Sunday, February 3, 2013

Dead on Arrival

 

I had a website from 1998-2002 called Sky-High Picture Show. It was a film review site but with a focus on movies from the '60s, '70s and '80s. In fact, its tagline was, "An in-depth, mostly accurate guide to drive-in movies from the '60s, '70s and '80s."

I did it because I love movies, especially those that aren't necessarily well known or mainstream. I also did it because I thought of myself as a sort of expert, which I'm really not. It was born of obsession and arrogance and when I shut out it's lights, I was relieved.

I found the remnants of Sky-High Picture Show on the Internet Wayback Machine and was thrilled and depressed at the same time. Some of the reviews were okay, fairly well written and observant. Most were not. Most floundered or were simply incorrect.

My thinking, back when I conceived the site, was to be one of those snarky reviewers in the vein of the Medved Brothers' hilarious Golden Turkey Award books that came out in the early 1980s. But that thinking was short-lived as my attempts in that style came off as arrogant and just plain wrong.

I felt stupid writing like that so I decided to write what I truly felt rather than from some sort of false persona. I wrote over 150 reviews, mostly long (750-1,000 words) but some shorter and then attempted to write essays about various thematic issues, subtexts, etc.

Looking back, I realize I was fairly misguided and struggled to find a voice I was happy with, which is a battle every time I sit down to write anything.

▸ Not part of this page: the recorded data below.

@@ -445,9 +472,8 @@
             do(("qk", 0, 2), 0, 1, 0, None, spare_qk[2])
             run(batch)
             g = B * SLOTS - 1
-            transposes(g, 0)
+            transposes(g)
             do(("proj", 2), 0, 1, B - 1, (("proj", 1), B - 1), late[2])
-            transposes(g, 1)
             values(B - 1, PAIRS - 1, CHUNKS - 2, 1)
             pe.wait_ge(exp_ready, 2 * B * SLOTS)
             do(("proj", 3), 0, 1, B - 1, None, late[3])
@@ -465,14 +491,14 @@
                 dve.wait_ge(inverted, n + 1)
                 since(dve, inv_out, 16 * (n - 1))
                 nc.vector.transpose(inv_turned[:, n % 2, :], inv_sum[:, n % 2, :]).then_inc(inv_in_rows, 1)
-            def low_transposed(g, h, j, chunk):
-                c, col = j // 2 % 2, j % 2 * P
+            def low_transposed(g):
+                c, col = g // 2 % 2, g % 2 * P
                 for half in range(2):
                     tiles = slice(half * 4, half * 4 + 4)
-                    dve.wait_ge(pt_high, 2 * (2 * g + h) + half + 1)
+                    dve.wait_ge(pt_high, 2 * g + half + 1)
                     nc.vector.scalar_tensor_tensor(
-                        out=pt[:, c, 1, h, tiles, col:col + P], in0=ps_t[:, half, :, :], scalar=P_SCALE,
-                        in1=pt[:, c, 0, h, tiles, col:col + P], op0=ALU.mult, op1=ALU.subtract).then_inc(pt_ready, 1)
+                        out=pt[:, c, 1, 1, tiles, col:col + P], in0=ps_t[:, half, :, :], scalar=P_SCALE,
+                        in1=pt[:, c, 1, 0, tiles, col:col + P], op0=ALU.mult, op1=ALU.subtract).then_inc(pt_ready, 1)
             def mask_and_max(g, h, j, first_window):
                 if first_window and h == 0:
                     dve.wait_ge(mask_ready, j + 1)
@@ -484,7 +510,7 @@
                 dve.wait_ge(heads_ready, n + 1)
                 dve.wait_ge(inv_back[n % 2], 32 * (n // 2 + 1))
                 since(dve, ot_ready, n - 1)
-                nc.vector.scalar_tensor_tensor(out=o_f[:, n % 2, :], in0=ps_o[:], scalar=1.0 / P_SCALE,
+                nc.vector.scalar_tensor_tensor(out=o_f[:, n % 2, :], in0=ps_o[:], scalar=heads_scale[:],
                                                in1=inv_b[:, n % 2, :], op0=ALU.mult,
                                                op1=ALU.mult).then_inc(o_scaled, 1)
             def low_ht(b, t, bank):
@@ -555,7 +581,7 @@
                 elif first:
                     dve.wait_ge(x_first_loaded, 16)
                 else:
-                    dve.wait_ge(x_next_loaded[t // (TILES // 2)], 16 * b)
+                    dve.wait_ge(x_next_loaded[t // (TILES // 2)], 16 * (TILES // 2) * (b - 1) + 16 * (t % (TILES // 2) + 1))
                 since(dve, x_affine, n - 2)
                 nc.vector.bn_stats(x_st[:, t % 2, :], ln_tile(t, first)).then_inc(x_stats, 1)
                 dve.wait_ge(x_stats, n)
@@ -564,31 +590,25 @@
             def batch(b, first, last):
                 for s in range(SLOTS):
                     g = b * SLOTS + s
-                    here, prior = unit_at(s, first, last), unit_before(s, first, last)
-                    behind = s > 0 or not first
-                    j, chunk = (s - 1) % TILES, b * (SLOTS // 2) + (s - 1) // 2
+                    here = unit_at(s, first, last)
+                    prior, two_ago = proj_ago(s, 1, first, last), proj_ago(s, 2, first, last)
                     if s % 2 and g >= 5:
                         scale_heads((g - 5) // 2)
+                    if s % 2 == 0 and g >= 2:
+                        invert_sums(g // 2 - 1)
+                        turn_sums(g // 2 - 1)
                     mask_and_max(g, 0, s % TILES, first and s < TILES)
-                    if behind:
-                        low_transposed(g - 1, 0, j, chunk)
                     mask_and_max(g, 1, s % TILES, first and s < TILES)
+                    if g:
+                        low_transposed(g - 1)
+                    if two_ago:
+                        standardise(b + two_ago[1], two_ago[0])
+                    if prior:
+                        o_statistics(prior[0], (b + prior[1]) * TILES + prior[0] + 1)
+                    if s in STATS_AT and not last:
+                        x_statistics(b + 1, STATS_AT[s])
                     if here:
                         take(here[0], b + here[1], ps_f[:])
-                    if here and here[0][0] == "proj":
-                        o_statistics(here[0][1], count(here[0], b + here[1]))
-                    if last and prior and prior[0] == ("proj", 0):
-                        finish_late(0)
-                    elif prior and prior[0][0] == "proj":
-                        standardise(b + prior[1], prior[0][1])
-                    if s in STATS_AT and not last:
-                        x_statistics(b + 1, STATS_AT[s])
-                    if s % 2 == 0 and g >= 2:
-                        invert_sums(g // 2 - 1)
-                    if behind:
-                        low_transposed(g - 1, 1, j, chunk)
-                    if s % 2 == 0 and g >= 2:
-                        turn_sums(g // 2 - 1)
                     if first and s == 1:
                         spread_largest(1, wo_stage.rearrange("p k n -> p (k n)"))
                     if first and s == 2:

I haven't updated this blog since March of 2012 because of this internal struggle. At work, when I have to write something as simple as a press release, I fill with anxiety. I sweat it. I spend much of the time before writing looking at other pieces of writing to find a jumping point. I look at my own writing from the past to see what I can crib to get started. I procrastinate until there's no time left. Then I write it, edit it, send it off, re-read it, find errors, get depressed, then forget it.

I love writing and hate writing in equal measures. Sometimes I consider it the most noble of arts and other times I think its all bullshit. I wonder at the massive output of some authors, how they can stand doing it at all but I get why they do it.

The fantasy is spending your day writing and making money doing it. What fun!

No, its probably not the healthiest way to attempt to make a living. Its an internal struggle, it messes with your head, bends your mind, keeps you sharp and dulls your inner worth. Isolation.

Imagine that life. You might as well be D.O.A.